10. The method according to claim 1 or 2, wherein, The starting point of the assisted low-power card detection signal is after the starting point of the second low-power card detection signal, and the ending point of the assisted low-power card detection signal is after the ending point of the second low-power card detection signal.

11. A card device, wherein the card device continuously detects a low-power card detection signal when a card detection request is detected; the card device includes a low-power card detection signal processing module and a signal transmission module; The low-power card detection signal processing module is used to detect the start of the first low-power card detection signal and continuously detect the end of the first low-power card detection signal to determine the width of the first low-power card detection signal.

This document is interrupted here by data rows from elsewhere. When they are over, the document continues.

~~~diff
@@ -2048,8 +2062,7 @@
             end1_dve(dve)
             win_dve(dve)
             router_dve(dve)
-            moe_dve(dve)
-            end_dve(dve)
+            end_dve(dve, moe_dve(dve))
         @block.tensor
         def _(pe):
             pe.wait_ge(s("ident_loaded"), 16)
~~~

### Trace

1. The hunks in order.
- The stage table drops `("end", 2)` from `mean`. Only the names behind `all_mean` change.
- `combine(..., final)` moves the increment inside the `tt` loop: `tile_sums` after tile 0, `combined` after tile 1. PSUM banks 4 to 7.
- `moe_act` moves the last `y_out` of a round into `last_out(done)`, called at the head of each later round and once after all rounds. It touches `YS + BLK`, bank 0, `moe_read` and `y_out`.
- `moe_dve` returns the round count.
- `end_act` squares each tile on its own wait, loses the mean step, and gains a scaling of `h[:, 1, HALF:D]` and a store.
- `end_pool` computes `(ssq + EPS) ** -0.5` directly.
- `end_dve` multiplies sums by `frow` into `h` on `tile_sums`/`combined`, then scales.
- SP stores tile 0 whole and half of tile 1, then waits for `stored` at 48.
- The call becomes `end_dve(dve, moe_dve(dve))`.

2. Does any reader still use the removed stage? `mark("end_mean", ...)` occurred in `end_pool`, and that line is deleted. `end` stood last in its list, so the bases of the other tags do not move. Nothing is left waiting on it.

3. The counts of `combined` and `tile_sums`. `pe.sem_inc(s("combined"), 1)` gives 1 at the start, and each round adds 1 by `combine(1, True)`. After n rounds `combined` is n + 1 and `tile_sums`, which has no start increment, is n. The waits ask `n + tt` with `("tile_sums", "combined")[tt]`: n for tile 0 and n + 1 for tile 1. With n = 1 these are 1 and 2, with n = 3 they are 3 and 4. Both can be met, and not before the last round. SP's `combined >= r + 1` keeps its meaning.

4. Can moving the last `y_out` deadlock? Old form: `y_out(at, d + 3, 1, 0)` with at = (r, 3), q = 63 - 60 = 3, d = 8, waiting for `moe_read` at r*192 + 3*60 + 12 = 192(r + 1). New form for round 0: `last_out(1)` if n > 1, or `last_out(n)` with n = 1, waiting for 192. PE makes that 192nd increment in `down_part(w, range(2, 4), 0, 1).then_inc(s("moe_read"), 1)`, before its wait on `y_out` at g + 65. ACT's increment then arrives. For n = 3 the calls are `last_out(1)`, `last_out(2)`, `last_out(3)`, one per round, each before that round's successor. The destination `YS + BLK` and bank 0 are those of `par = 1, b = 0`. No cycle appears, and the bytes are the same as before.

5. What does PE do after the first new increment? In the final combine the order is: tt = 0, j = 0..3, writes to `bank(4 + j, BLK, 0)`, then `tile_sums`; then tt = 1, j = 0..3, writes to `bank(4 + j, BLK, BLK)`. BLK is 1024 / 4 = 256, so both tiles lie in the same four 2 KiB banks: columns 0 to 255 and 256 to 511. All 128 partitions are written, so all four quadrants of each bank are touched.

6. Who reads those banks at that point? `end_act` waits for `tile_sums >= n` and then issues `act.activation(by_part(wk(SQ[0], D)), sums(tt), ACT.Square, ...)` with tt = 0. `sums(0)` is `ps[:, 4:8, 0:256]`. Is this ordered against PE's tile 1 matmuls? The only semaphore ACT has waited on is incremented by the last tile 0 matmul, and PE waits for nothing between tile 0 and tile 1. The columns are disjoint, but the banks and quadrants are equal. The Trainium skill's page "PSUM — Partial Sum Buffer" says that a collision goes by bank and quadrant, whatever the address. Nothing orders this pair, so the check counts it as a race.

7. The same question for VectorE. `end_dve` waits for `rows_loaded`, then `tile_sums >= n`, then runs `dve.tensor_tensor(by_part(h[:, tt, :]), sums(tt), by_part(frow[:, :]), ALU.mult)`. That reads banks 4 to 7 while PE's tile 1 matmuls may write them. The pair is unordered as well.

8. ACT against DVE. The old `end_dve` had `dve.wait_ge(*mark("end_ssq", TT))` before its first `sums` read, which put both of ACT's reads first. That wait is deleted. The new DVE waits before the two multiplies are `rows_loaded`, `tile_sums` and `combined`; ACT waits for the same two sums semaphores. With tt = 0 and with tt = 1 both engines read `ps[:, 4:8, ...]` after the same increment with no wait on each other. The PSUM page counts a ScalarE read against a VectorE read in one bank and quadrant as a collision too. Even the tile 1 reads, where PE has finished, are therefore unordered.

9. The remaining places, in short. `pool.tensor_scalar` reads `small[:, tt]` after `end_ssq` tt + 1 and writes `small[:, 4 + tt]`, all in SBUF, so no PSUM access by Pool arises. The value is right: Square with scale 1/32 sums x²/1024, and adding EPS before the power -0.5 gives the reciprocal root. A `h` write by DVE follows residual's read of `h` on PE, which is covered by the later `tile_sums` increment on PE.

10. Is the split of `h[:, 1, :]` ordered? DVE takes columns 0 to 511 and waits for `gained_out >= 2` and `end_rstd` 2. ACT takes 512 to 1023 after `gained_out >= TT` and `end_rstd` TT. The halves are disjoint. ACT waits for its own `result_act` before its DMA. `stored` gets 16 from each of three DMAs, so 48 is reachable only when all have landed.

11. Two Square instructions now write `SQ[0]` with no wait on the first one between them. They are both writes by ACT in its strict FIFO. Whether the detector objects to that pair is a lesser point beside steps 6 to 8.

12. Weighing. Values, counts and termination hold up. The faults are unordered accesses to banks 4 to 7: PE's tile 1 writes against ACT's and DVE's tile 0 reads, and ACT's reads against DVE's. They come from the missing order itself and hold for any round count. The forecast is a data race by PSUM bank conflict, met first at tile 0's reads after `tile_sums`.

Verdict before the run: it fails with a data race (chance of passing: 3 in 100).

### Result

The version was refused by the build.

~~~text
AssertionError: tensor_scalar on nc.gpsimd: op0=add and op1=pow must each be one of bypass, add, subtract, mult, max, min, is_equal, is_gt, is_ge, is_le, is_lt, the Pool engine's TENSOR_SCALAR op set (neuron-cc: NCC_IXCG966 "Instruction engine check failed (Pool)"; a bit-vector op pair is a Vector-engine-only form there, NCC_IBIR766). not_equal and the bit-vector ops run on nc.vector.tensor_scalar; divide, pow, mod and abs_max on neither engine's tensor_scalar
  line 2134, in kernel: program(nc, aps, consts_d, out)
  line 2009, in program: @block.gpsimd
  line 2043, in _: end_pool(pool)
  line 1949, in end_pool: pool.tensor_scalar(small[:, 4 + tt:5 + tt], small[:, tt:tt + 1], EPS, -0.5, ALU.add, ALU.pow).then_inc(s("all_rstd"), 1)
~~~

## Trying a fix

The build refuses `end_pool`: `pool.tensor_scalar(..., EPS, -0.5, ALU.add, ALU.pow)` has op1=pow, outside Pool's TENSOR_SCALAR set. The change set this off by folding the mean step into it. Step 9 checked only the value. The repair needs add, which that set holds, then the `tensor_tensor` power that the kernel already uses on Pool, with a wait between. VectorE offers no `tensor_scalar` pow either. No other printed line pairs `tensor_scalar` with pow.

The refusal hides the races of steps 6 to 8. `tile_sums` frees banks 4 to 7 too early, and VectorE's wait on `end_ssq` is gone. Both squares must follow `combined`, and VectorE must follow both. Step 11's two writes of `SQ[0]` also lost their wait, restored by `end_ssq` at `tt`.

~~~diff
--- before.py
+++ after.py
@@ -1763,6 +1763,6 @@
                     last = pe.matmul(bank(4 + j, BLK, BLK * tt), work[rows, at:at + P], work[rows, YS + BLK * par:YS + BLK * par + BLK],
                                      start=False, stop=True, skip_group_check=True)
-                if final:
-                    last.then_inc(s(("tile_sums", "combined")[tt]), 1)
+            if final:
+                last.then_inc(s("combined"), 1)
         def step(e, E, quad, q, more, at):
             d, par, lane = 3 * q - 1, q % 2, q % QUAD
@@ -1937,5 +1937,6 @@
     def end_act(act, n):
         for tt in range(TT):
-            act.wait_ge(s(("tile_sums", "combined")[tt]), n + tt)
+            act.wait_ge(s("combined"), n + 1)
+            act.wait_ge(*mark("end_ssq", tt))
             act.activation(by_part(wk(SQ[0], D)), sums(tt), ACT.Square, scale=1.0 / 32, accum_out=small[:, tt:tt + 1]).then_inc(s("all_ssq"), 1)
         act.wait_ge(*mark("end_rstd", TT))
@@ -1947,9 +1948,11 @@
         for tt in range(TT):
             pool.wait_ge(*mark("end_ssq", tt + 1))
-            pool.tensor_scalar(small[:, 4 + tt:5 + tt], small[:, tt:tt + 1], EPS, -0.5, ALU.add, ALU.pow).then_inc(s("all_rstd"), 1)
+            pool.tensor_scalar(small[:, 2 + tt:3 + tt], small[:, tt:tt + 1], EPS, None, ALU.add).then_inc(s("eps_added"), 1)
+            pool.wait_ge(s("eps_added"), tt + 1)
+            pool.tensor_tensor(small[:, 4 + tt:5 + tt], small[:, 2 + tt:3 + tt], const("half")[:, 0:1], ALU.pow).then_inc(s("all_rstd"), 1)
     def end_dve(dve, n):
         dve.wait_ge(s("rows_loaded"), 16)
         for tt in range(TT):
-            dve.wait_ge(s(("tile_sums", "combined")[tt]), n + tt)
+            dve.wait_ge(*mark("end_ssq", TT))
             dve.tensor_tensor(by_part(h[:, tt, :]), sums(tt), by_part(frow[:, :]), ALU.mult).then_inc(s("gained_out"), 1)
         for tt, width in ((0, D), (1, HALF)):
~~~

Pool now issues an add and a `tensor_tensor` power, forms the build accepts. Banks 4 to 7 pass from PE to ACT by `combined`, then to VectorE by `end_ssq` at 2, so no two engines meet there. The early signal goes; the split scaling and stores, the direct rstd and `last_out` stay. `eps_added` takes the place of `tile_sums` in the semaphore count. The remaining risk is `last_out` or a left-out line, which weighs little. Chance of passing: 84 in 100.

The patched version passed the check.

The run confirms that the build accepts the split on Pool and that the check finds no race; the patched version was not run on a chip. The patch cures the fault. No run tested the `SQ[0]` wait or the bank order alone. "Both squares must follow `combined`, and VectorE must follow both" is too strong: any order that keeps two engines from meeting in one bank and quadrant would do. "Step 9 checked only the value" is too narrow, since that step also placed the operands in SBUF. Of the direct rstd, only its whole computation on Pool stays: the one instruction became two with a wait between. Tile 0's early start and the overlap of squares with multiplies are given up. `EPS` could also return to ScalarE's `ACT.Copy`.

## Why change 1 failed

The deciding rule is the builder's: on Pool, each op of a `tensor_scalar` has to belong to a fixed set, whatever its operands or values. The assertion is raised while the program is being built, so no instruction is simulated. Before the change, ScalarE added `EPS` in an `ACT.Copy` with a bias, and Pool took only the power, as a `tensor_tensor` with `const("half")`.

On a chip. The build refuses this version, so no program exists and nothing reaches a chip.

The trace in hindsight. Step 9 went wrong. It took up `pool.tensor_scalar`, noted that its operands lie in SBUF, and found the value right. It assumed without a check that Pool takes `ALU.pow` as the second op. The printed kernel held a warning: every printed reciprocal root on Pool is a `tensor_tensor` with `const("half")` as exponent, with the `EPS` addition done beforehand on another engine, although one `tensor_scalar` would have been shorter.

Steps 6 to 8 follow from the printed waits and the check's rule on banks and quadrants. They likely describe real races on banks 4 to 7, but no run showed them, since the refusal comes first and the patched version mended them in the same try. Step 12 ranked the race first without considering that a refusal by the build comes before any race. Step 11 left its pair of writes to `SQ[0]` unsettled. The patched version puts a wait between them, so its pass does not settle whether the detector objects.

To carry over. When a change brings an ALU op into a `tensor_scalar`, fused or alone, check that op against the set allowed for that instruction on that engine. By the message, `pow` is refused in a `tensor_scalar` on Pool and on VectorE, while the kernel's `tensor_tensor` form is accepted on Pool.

The signal transmitting module is used to transmit an assisted low-power card detection signal based on the width of the first low-power card detection signal; wherein, The low-power card detection signal processing module and the signal transmission module are used to enable the card device to perform the method according to any one of claims 1-10.

12. The card device according to claim 11, wherein, The low-power card detection signal processing module includes a state machine and a target counter; wherein, the state machine supports turning the target counter on or off, the target counter is used for pulse counting, and the width of the first low-power card detection signal is determined according to the number of low-power card detection signal pulses within the first detection window period.

13. A non-transitory computer-readable storage medium storing computer instructions, wherein, The computer instructions are used to cause the computer to perform the method according to any one of claims 1-10.